Clases de dibujo
04-04-07 Antonio Soto
El señor Pous, mi profesor culturista de dibujo, no tenía la pilila corta, pero sí la imaginación, por lo que supongo que la historia que nos planteó como ejercicio de clase era prestada.
"Caballeros, atención por favor –(por aquel entonces, los profesores ciclados de dibujo nos trataban de usted)-. Les voy a contar un cuento del que tendrán que sacar conclusiones ilustradas.
Érase una vez un niño de unos once o doce años, la edad que tienen ustedes en este momento. El niño se llamaba Pedro Juan y era el hijo único de don Julián, concejal de residuos sólidos y alférez provisional, y doña Marisa, sus labores –(resulta evidente que el señor Pous se estaba gustando, dado lo detallista de la narración)-. Pues bien, -prosiguió- a Pedro Juan se le consentía todo, en su condición de niño mimado. Tan sólo una cosa le estaba vedada: no debía entrar bajo ningún concepto en la habitación que permanecía cerrada al final del pasillo. Lo cierto es que Pedro Juan no había sentido nunca demasiada curiosidad por lo que pudiera ocurrir detrás de aquella puerta.

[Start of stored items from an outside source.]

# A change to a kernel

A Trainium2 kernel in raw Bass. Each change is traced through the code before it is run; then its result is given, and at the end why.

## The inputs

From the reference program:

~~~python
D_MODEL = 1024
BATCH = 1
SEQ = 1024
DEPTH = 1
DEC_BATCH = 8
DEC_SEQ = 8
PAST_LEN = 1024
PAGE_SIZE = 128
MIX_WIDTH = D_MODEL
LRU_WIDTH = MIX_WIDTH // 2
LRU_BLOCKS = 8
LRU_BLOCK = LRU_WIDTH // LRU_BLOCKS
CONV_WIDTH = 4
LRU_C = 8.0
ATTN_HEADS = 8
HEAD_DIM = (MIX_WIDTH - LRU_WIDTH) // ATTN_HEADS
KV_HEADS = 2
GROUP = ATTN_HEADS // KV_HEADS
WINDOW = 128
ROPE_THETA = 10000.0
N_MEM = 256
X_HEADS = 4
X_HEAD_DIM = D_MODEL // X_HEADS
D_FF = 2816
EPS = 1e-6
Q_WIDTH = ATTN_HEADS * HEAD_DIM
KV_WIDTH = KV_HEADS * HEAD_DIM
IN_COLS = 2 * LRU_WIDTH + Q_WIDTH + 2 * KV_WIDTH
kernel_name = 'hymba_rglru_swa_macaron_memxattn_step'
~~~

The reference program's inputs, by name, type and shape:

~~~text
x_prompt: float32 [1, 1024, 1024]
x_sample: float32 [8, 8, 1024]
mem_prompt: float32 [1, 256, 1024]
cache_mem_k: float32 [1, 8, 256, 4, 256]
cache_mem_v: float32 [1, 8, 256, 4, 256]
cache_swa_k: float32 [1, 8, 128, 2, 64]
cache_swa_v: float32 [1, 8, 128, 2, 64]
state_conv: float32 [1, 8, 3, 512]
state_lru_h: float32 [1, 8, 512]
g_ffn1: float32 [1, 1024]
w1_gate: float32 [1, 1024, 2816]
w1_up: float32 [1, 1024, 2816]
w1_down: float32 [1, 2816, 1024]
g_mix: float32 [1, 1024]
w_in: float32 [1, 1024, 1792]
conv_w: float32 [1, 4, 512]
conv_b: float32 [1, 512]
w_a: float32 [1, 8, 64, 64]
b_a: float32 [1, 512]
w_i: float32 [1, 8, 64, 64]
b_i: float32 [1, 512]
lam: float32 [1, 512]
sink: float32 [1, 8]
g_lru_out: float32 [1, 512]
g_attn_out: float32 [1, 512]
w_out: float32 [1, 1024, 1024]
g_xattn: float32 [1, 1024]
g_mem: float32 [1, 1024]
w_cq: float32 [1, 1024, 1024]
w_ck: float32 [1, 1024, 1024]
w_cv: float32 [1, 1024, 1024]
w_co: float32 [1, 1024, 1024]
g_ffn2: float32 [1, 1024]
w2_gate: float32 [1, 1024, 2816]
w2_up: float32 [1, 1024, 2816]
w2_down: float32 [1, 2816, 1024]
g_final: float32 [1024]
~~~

Cuando convives desde siempre con una costumbre, por extraña que ésta sea, termina por parecer algo natural. Sin embargo, de un tiempo a esta parte el niño comenzaba a experimentar cierta inquietud cada vez que su madre limpiaba aquella habitación. ¿Qué esconderán mis padres en esa habitación? –se preguntaba-. Debe tratarse de un secreto terrible. Algo tan espantoso que ni a mí, su hijo, pueden confesar. Y en estas conjeturas entretenía las horas el bueno de Pedro Juan, cada día más resuelto a investigar el misterio.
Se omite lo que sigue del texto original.